Patients diagnosed with a malignant glioma (brain tumors) can undergo surgery, chemotherapy and radiation to destroy the tumor, but the cancer will return.

‘In the future, smart fat cells will deliver chemotherapeutic drugs along with contrast agents, to brain tumor patients so that cancer cells can be detected and wiped out.’

Cancerous gliomas are uniformly fatal, with a median survival rate of 14 months from the time of diagnosis. But a new nanotechnology approach developed by Xiaoli Liu and Madhan Kumar in the Department of Neurosurgery could transform gliomas from a death sentence into a treatable condition. 
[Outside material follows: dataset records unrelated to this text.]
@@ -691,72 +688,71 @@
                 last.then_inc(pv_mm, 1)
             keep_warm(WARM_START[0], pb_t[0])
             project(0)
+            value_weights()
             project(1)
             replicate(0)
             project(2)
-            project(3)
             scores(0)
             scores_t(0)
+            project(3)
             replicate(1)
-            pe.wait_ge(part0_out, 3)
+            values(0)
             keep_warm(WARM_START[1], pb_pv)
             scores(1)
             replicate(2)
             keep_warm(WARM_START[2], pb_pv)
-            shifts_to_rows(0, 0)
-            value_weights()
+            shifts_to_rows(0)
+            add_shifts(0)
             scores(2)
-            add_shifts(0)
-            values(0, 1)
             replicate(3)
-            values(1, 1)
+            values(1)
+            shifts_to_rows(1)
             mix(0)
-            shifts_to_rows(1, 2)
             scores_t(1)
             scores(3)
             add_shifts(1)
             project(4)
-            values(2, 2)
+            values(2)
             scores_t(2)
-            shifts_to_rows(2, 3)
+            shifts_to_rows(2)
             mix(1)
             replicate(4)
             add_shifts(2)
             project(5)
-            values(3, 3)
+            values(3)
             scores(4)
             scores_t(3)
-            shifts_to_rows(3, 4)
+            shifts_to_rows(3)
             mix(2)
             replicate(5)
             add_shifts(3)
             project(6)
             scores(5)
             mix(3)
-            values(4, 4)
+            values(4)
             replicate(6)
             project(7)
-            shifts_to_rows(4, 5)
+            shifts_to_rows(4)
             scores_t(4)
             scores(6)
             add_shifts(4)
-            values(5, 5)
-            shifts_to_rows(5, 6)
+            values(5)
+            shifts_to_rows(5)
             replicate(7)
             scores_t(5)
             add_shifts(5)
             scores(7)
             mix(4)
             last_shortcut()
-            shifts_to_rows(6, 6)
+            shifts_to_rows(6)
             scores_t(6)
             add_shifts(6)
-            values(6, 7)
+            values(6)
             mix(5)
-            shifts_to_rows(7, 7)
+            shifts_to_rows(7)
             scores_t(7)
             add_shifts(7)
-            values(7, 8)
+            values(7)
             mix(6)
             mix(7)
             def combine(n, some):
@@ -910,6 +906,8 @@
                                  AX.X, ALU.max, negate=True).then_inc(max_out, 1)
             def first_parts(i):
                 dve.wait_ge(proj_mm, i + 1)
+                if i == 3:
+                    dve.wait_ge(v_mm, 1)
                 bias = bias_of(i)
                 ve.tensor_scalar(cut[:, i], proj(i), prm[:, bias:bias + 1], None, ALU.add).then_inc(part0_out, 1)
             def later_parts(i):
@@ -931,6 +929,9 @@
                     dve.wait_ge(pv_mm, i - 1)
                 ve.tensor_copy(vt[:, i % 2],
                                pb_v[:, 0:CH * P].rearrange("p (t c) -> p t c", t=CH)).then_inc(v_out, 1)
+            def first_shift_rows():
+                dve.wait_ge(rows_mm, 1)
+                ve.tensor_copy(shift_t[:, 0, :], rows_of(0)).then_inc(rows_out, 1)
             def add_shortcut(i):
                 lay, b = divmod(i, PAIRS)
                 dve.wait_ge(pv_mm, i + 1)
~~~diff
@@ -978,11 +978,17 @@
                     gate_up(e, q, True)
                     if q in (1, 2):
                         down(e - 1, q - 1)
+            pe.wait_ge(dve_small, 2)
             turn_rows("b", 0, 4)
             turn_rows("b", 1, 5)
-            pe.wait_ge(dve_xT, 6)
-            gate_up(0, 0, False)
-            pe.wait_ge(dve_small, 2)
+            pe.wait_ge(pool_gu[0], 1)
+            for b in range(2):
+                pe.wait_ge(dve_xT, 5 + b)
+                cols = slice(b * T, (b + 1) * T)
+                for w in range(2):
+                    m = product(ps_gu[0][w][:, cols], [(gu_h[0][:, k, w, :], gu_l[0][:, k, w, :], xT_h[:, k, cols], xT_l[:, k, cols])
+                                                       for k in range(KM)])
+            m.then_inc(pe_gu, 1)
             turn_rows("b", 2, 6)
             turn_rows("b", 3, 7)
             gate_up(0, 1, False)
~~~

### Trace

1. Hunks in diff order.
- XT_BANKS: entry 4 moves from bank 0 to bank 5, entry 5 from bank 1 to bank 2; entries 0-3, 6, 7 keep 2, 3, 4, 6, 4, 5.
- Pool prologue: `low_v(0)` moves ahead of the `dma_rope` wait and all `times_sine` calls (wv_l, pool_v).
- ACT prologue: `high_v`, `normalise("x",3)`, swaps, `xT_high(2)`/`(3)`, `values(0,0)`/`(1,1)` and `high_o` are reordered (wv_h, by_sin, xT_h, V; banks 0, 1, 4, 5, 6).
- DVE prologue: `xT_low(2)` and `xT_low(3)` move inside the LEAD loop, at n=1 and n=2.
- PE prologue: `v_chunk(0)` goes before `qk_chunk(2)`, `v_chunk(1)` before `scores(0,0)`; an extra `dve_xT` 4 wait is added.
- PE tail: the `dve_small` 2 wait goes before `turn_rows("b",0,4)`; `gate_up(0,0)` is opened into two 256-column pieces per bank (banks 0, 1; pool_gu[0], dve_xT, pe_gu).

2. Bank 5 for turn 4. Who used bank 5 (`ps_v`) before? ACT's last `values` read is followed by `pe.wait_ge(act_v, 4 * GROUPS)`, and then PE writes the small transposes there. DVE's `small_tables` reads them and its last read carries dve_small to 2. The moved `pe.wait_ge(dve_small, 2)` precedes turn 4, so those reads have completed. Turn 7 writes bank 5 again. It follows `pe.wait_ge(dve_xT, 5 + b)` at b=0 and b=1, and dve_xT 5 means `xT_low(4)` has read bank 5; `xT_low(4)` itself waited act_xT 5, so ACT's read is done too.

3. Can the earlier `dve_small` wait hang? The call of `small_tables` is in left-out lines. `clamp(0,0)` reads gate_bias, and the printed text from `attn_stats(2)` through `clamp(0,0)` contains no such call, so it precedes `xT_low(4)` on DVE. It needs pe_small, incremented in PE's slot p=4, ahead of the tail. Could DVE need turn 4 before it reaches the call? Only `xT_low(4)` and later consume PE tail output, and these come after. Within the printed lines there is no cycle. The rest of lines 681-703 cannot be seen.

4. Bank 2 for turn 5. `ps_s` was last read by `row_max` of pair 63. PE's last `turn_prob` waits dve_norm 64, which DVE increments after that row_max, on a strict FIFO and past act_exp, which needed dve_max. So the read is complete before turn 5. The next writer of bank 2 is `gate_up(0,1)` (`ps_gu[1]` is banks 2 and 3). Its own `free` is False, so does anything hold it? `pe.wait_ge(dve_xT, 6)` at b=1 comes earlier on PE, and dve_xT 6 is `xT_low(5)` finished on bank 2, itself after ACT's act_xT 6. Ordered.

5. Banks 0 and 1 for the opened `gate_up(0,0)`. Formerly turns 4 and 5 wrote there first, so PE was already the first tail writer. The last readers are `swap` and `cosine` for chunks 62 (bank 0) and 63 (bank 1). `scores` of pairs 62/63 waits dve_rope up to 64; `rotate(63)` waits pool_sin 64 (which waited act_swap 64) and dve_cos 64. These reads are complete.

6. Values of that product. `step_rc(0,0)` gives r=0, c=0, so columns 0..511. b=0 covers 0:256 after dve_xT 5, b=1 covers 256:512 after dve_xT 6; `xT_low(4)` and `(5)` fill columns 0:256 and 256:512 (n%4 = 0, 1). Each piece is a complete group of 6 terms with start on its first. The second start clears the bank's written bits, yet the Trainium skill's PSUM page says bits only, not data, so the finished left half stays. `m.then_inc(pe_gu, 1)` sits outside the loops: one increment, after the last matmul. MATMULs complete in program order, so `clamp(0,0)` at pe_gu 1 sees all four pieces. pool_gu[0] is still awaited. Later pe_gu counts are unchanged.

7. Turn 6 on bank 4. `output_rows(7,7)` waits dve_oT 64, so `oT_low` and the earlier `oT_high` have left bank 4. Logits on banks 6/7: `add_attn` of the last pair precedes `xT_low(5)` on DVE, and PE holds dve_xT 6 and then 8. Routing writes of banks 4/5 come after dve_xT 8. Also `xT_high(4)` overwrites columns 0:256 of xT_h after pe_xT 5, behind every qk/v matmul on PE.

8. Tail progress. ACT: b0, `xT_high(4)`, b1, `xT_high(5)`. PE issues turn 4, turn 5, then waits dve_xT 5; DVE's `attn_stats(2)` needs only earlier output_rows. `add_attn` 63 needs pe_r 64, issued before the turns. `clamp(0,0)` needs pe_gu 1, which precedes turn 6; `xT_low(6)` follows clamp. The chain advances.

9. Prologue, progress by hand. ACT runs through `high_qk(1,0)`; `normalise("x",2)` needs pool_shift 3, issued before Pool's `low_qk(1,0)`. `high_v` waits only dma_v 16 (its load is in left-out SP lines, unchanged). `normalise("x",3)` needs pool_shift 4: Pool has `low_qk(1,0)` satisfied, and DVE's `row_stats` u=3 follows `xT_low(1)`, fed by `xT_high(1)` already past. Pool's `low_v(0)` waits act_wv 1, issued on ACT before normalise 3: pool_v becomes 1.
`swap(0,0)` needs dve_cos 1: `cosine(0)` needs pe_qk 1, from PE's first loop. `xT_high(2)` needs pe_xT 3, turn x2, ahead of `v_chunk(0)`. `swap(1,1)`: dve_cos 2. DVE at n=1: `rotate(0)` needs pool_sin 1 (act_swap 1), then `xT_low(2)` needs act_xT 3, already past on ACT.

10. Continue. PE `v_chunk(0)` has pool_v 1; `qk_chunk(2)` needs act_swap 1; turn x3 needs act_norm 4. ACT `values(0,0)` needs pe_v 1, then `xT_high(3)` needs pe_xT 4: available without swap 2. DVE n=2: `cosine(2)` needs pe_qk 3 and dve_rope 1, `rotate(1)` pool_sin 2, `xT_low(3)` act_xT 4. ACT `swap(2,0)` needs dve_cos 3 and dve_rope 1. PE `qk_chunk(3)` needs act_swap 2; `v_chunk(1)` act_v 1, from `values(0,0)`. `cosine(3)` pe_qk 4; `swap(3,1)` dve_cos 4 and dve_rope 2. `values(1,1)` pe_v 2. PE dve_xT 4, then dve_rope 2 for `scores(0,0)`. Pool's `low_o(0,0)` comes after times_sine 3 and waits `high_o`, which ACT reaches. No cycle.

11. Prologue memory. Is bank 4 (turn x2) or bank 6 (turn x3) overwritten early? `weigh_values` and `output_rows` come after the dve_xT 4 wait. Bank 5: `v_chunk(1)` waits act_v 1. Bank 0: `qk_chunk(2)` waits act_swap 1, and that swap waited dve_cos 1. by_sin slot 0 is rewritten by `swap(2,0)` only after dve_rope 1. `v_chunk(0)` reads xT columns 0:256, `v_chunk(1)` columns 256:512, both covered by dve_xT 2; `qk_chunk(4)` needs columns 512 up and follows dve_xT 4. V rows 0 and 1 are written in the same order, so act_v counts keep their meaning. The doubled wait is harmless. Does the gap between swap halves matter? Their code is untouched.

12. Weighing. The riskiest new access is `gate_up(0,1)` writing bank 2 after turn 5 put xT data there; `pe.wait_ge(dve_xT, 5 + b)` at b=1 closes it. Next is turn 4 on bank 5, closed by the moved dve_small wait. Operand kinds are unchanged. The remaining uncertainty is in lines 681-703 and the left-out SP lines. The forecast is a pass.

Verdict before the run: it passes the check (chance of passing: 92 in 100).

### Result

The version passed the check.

Patients diagnosed with a malignant glioma can undergo surgery, chemotherapy and radiation to destroy the tumor, but the cancer will return. "Patients typically don't die from the tumor they initially presented with. Rather, they die from new tumors that come back in other parts of the brain," said James Connor, distinguished professor of neurosurgery.
These new gliomas tend to grow quickly and are often resistant to treatment because they spring from cancer cells that survived the first therapeutic assault. Glioma patients have follow-up MRIs to detect new brain cancers but the tests do not catch the tumors early enough to save lives.
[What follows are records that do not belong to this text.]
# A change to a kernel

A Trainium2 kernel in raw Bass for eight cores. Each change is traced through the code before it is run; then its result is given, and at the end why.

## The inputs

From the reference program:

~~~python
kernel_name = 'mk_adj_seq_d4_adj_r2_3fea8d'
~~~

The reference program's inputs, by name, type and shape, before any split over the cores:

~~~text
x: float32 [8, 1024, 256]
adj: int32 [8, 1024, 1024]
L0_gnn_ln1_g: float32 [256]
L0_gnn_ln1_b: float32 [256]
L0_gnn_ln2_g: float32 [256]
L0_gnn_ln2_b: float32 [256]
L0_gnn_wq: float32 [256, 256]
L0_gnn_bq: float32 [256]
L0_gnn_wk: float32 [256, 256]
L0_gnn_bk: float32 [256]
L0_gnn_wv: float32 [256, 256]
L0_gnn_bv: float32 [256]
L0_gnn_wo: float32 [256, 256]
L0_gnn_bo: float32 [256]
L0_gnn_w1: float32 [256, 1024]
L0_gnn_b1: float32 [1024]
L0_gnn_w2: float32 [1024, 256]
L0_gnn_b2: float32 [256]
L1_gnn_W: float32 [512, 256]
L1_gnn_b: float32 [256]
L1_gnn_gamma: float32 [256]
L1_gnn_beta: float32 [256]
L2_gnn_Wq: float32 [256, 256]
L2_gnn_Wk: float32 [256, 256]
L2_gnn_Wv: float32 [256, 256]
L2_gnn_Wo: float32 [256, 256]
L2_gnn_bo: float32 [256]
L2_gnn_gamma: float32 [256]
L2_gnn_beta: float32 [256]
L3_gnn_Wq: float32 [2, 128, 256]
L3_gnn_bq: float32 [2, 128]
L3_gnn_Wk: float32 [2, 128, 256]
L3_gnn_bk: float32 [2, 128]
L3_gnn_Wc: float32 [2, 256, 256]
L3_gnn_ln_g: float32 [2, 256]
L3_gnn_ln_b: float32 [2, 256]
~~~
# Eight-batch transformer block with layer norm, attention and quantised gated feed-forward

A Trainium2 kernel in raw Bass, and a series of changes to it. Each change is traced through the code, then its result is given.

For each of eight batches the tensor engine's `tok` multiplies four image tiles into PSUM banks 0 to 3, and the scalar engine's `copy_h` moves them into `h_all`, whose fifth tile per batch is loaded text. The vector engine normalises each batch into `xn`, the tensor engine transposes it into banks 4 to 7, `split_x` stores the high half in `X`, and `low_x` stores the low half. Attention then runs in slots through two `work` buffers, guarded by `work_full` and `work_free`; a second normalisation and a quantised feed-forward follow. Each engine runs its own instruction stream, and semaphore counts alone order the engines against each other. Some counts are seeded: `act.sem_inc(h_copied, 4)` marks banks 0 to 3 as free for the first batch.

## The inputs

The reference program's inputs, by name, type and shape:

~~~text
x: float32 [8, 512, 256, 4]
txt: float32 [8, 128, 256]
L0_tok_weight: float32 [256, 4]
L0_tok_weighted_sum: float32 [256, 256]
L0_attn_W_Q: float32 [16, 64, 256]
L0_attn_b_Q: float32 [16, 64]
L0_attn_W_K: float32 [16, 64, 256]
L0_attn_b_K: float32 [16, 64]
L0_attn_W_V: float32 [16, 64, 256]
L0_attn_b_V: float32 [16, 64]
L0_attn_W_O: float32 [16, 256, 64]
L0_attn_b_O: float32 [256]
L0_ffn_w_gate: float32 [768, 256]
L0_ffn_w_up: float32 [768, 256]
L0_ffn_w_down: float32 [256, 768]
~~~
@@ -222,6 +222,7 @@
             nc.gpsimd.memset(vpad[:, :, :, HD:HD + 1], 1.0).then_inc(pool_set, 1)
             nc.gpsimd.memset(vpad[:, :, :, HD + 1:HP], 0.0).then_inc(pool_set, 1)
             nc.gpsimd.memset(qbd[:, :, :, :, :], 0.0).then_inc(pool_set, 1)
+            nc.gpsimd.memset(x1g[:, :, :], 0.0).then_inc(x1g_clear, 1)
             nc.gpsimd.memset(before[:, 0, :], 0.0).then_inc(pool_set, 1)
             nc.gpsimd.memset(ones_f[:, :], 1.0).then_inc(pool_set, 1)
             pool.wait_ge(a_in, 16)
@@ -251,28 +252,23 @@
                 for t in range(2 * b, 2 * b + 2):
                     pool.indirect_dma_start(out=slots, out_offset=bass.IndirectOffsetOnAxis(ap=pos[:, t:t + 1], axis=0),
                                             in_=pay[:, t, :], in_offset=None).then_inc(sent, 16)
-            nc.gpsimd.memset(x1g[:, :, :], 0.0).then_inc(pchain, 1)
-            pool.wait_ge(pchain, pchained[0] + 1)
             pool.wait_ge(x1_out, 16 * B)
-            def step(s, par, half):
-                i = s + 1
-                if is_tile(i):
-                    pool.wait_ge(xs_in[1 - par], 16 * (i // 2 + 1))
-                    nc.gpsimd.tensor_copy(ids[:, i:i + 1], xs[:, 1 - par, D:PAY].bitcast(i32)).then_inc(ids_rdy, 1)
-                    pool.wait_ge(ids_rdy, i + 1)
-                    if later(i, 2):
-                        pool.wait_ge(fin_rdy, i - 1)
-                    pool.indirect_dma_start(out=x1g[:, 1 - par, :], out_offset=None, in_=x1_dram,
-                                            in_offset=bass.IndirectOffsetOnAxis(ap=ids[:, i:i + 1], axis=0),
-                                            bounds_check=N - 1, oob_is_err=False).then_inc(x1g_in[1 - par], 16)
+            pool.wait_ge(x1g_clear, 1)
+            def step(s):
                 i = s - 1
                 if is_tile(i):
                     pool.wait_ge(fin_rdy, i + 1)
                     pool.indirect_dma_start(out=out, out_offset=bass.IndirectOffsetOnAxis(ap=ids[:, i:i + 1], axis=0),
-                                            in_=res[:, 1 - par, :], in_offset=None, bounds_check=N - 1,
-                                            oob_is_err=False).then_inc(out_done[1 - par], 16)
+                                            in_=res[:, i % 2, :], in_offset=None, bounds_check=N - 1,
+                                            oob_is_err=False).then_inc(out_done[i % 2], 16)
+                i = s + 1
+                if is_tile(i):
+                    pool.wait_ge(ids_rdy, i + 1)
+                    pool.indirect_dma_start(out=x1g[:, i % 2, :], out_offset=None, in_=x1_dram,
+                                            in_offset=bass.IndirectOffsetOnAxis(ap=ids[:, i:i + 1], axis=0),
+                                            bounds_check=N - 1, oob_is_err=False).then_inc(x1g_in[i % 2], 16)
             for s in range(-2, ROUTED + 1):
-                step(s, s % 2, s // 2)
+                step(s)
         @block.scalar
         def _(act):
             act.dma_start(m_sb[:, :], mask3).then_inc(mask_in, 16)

That is because contrast agents used to outline gliomas on an MRI can only pass the protective blood-brain barrier once the tumors have grown large enough to cause damage to the barrier. Until then, the blood-brain barrier blocks 98 percent of small molecules and all large molecules from entering the brain.
To overcome this deadly limitation, Penn State researchers created 'smart fat cells' called liposomes that can pass the blood-brain barrier in mice, seek out tiny cancerous gliomas like heat-seeking missiles and light them up on an MRI. The liposomes are loaded with the most commonly used contrast agent, Magnevist. On their surface, the liposomes are studded with proteins that target receptors on glioma cells.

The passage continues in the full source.